The British Pound (GBP) continues with its relative underperformance on the back of domestic political uncertainty, especially after the Green Party's landmark victory in the Gorton and Denton by-election. The outcome was seen as a major blow to the UK Prime Minister Keir Starmer’s ailing authority and sparked further questions over his leadership of the party. This, along with the Bank of England (BoE) easing expectations, undermines the GBP and acts as a headwind for the GBP/JPY cross.
In fact, BoE Governor Andrew Bailey said during his testimony before the Parliament’s Treasury Committee last week that there is scope for rate cuts amid expectations that inflation will return to the 2% target. In contrast, BoJ Governor Kazuo Ueda said last Thursday that the basic stance is to continue raising rates if the likelihood of our economic and price forecasts materializes. Apart from this, rising geopolitical tensions benefit the safe-haven Japanese Yen (JPY) and exert pressure on the GBP/JPY cross.

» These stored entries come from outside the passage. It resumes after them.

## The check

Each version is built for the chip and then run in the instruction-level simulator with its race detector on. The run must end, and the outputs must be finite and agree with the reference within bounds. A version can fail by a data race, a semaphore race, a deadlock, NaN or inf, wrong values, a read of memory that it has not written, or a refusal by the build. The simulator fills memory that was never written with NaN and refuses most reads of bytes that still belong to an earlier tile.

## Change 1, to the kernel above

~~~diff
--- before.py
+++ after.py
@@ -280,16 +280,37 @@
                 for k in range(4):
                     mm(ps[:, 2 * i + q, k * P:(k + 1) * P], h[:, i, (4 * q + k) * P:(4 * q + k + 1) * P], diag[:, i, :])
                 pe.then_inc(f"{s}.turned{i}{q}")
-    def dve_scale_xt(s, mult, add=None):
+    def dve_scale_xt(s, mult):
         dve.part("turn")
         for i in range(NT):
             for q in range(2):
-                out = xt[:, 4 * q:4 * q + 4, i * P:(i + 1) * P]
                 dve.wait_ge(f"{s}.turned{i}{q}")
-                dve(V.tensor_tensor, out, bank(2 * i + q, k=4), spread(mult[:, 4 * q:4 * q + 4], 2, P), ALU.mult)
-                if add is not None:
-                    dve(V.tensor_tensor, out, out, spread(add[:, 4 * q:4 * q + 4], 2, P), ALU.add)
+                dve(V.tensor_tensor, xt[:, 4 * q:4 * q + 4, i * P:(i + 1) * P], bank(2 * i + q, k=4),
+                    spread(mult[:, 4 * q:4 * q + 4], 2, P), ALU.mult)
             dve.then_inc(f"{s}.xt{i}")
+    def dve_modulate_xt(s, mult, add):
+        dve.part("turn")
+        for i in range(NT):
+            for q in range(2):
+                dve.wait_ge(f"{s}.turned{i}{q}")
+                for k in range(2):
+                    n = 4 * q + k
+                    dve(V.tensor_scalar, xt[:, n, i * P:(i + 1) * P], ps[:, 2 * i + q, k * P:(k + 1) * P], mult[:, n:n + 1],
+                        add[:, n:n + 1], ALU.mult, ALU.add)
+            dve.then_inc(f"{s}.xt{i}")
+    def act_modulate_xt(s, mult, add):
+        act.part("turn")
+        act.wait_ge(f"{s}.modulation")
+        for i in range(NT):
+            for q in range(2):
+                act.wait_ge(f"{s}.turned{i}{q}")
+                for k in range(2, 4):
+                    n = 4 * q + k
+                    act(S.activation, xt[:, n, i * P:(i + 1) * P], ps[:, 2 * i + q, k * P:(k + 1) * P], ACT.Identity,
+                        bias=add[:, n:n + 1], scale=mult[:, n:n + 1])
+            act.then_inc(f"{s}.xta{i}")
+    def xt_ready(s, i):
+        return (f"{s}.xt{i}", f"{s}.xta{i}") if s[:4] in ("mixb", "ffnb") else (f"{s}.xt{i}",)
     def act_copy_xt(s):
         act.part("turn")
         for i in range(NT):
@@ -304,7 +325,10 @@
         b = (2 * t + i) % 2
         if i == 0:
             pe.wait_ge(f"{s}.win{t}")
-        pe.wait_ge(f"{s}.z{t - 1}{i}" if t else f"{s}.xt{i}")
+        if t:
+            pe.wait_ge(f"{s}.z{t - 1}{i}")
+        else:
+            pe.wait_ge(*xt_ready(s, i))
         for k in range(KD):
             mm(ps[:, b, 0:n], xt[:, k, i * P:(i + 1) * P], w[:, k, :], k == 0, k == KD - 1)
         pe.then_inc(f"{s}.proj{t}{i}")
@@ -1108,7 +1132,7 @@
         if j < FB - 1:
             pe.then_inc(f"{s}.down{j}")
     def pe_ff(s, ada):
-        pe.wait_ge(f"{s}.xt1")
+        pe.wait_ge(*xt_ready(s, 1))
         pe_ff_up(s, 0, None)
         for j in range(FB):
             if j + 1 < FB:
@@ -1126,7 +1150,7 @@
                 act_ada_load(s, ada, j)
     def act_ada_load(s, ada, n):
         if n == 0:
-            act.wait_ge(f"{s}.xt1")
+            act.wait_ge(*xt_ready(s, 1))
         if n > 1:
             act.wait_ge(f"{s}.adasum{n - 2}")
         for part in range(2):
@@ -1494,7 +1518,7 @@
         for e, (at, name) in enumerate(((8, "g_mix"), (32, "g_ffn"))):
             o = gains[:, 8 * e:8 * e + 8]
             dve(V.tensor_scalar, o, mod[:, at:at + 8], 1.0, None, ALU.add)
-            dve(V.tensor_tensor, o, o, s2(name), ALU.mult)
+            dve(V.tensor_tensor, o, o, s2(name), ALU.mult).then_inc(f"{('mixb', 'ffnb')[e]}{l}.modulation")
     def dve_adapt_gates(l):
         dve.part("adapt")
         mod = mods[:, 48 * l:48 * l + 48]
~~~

Meanwhile, data released last Friday showed that the core consumer inflation in Tokyo – Japan's capital city – fell below the Bank of Japan's (BoJ) 2% target for the first time since 2024. Adding to this, reports that Japan's Prime Minister Sanae Takaichi had expressed reservations about additional monetary tightening during her meeting with the governor temper hopes for an immediate rate hike by the BoJ. This could act as a headwind for the JPY and offer some support to the GBP/JPY cross.
Pound Sterling FAQs
The Pound Sterling (GBP) is the oldest currency in the world (886 AD) and the official currency of the United Kingdom. It is the fourth most traded unit for foreign exchange (FX) in the world, accounting for 12% of all transactions, averaging $630 billion a day, according to 2022 data. Its key trading pairs are GBP/USD, also known as ‘Cable’, which accounts for 11% of FX, GBP/JPY, or the ‘Dragon’ as it is known by traders (3%), and EUR/GBP (2%). The Pound Sterling is issued by the Bank of England (BoE).
The single most important factor influencing the value of the Pound Sterling is monetary policy decided by the Bank of England. The BoE bases its decisions on whether it has achieved its primary goal of “price stability” – a steady inflation rate of around 2%. Its primary tool for achieving this is the adjustment of interest rates. When inflation is too high, the BoE will try to rein it in by raising interest rates, making it more expensive for people and businesses to access credit. This is generally positive for GBP, as higher interest rates make the UK a more attractive place for global investors to park their money. When inflation falls too low it is a sign economic growth is slowing. In this scenario, the BoE will consider lowering interest rates to cheapen credit so businesses will borrow more to invest in growth-generating projects.
Data releases gauge the health of the economy and can impact the value of the Pound Sterling. Indicators such as GDP, Manufacturing and Services PMIs, and employment can all influence the direction of the GBP. A strong economy is good for Sterling. Not only does it attract more foreign investment but it may encourage the BoE to put up interest rates, which will directly strengthen GBP. Otherwise, if economic data is weak, the Pound Sterling is likely to fall.
Another significant data release for the Pound Sterling is the Trade Balance. This indicator measures the difference between what a country earns from its exports and what it spends on imports over a given period. If a country produces highly sought-after exports, its currency will benefit purely from the extra demand created from foreign buyers seeking to purchase these goods. Therefore, a positive net Trade Balance strengthens a currency and vice versa for a negative balance.